* [PROBLEM TO WORK ON]: From the first line to the last, write out the listing exactly.

* [EXERCISE INPUTS]:

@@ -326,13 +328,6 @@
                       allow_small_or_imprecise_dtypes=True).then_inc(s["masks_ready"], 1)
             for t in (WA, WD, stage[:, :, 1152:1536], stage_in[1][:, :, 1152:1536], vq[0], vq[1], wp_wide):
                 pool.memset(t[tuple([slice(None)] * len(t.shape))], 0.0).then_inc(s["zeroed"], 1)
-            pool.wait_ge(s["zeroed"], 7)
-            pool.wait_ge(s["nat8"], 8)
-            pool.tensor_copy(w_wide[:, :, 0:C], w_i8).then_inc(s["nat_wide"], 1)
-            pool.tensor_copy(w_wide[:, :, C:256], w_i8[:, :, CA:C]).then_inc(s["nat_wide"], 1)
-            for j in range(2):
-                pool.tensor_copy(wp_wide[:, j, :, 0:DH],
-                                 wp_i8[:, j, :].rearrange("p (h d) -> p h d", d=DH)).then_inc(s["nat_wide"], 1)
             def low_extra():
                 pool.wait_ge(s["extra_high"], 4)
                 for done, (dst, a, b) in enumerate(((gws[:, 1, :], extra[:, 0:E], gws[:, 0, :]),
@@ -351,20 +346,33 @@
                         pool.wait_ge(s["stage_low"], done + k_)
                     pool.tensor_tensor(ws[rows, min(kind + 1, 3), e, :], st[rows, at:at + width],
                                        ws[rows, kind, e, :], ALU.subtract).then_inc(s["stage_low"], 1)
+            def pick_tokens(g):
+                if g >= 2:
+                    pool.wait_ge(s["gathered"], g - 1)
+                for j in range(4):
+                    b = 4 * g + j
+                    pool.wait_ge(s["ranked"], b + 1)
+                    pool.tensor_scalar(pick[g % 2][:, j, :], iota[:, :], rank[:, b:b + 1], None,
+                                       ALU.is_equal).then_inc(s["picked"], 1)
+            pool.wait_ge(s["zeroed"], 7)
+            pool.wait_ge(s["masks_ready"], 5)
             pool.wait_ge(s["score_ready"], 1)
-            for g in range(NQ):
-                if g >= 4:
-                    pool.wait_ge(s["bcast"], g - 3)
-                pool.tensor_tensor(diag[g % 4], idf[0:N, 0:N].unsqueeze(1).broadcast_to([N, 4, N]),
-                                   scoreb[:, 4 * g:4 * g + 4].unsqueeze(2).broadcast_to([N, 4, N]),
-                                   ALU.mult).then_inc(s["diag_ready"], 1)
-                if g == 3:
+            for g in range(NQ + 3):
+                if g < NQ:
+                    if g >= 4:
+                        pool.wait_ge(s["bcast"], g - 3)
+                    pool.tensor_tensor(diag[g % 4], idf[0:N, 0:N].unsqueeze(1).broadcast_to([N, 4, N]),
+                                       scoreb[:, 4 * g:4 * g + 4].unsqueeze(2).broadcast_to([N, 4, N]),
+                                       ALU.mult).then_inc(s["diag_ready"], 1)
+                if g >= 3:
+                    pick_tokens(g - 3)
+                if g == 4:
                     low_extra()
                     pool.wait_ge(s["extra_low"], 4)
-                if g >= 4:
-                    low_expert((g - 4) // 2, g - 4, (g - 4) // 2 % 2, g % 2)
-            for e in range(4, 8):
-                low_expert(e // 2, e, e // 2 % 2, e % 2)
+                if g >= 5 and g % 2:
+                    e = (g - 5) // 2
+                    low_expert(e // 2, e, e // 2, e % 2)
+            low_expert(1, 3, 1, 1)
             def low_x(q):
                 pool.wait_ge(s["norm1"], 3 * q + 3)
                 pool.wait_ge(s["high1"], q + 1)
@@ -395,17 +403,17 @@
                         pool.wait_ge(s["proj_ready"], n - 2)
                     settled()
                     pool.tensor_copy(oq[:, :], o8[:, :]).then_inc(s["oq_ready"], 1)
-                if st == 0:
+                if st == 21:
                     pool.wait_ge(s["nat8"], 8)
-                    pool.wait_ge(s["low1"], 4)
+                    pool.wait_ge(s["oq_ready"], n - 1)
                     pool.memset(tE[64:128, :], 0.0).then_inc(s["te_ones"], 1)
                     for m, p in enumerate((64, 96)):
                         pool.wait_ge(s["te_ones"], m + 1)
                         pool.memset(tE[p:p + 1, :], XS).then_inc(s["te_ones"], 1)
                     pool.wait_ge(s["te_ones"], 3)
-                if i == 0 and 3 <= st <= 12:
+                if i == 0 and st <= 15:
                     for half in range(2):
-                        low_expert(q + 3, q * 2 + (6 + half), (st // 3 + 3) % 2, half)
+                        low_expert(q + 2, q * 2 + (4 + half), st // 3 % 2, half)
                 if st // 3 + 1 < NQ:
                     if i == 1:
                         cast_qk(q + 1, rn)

* [COMPLETED TASK]:
@@ -326,13 +328,6 @@
                       allow_small_or_imprecise_dtypes=True).then_inc(s["masks_ready"], 1)
             for t in (WA, WD, stage[:, :, 1152:1536], stage_in[1][:, :, 1152:1536], vq[0], vq[1], wp_wide):
                 pool.memset(t[tuple([slice(None)] * len(t.shape))], 0.0).then_inc(s["zeroed"], 1)
-            pool.wait_ge(s["zeroed"], 7)
-            pool.wait_ge(s["nat8"], 8)
-            pool.tensor_copy(w_wide[:, :, 0:C], w_i8).then_inc(s["nat_wide"], 1)
-            pool.tensor_copy(w_wide[:, :, C:256], w_i8[:, :, CA:C]).then_inc(s["nat_wide"], 1)
-            for j in range(2):
-                pool.tensor_copy(wp_wide[:, j, :, 0:DH],
-                                 wp_i8[:, j, :].rearrange("p (h d) -> p h d", d=DH)).then_inc(s["nat_wide"], 1)
             def low_extra():
                 pool.wait_ge(s["extra_high"], 4)
                 for done, (dst, a, b) in enumerate(((gws[:, 1, :], extra[:, 0:E], gws[:, 0, :]),
@@ -351,20 +346,33 @@
                         pool.wait_ge(s["stage_low"], done + k_)
                     pool.tensor_tensor(ws[rows, min(kind + 1, 3), e, :], st[rows, at:at + width],
                                        ws[rows, kind, e, :], ALU.subtract).then_inc(s["stage_low"], 1)
+            def pick_tokens(g):
+                if g >= 2:
+                    pool.wait_ge(s["gathered"], g - 1)
+                for j in range(4):
+                    b = 4 * g + j
+                    pool.wait_ge(s["ranked"], b + 1)
+                    pool.tensor_scalar(pick[g % 2][:, j, :], iota[:, :], rank[:, b:b + 1], None,
+                                       ALU.is_equal).then_inc(s["picked"], 1)
+            pool.wait_ge(s["zeroed"], 7)
+            pool.wait_ge(s["masks_ready"], 5)
             pool.wait_ge(s["score_ready"], 1)
-            for g in range(NQ):
-                if g >= 4:
-                    pool.wait_ge(s["bcast"], g - 3)
-                pool.tensor_tensor(diag[g % 4], idf[0:N, 0:N].unsqueeze(1).broadcast_to([N, 4, N]),
-                                   scoreb[:, 4 * g:4 * g + 4].unsqueeze(2).broadcast_to([N, 4, N]),
-                                   ALU.mult).then_inc(s["diag_ready"], 1)
-                if g == 3:
+            for g in range(NQ + 3):
+                if g < NQ:
+                    if g >= 4:
+                        pool.wait_ge(s["bcast"], g - 3)
+                    pool.tensor_tensor(diag[g % 4], idf[0:N, 0:N].unsqueeze(1).broadcast_to([N, 4, N]),
+                                       scoreb[:, 4 * g:4 * g + 4].unsqueeze(2).broadcast_to([N, 4, N]),
+                                       ALU.mult).then_inc(s["diag_ready"], 1)
+                if g >= 3:
+                    pick_tokens(g - 3)
+                if g == 4:
                     low_extra()
                     pool.wait_ge(s["extra_low"], 4)
-                if g >= 4:
-                    low_expert((g - 4) // 2, g - 4, (g - 4) // 2 % 2, g % 2)
-            for e in range(4, 8):
-                low_expert(e // 2, e, e // 2 % 2, e % 2)
+                if g >= 5 and g % 2:
+                    e = (g - 5) // 2
+                    low_expert(e // 2, e, e // 2, e % 2)
+            low_expert(1, 3, 1, 1)
             def low_x(q):
                 pool.wait_ge(s["norm1"], 3 * q + 3)
                 pool.wait_ge(s["high1"], q + 1)
@@ -395,17 +403,17 @@
                         pool.wait_ge(s["proj_ready"], n - 2)
                     settled()
                     pool.tensor_copy(oq[:, :], o8[:, :]).then_inc(s["oq_ready"], 1)
-                if st == 0:
+                if st == 21:
                     pool.wait_ge(s["nat8"], 8)
-                    pool.wait_ge(s["low1"], 4)
+                    pool.wait_ge(s["oq_ready"], n - 1)
                     pool.memset(tE[64:128, :], 0.0).then_inc(s["te_ones"], 1)
                     for m, p in enumerate((64, 96)):
                         pool.wait_ge(s["te_ones"], m + 1)
                         pool.memset(tE[p:p + 1, :], XS).then_inc(s["te_ones"], 1)
                     pool.wait_ge(s["te_ones"], 3)
-                if i == 0 and 3 <= st <= 12:
+                if i == 0 and st <= 15:
                     for half in range(2):
-                        low_expert(q + 3, q * 2 + (6 + half), (st // 3 + 3) % 2, half)
+                        low_expert(q + 2, q * 2 + (4 + half), st // 3 % 2, half)
                 if st // 3 + 1 < NQ:
                     if i == 1:
                         cast_qk(q + 1, rn)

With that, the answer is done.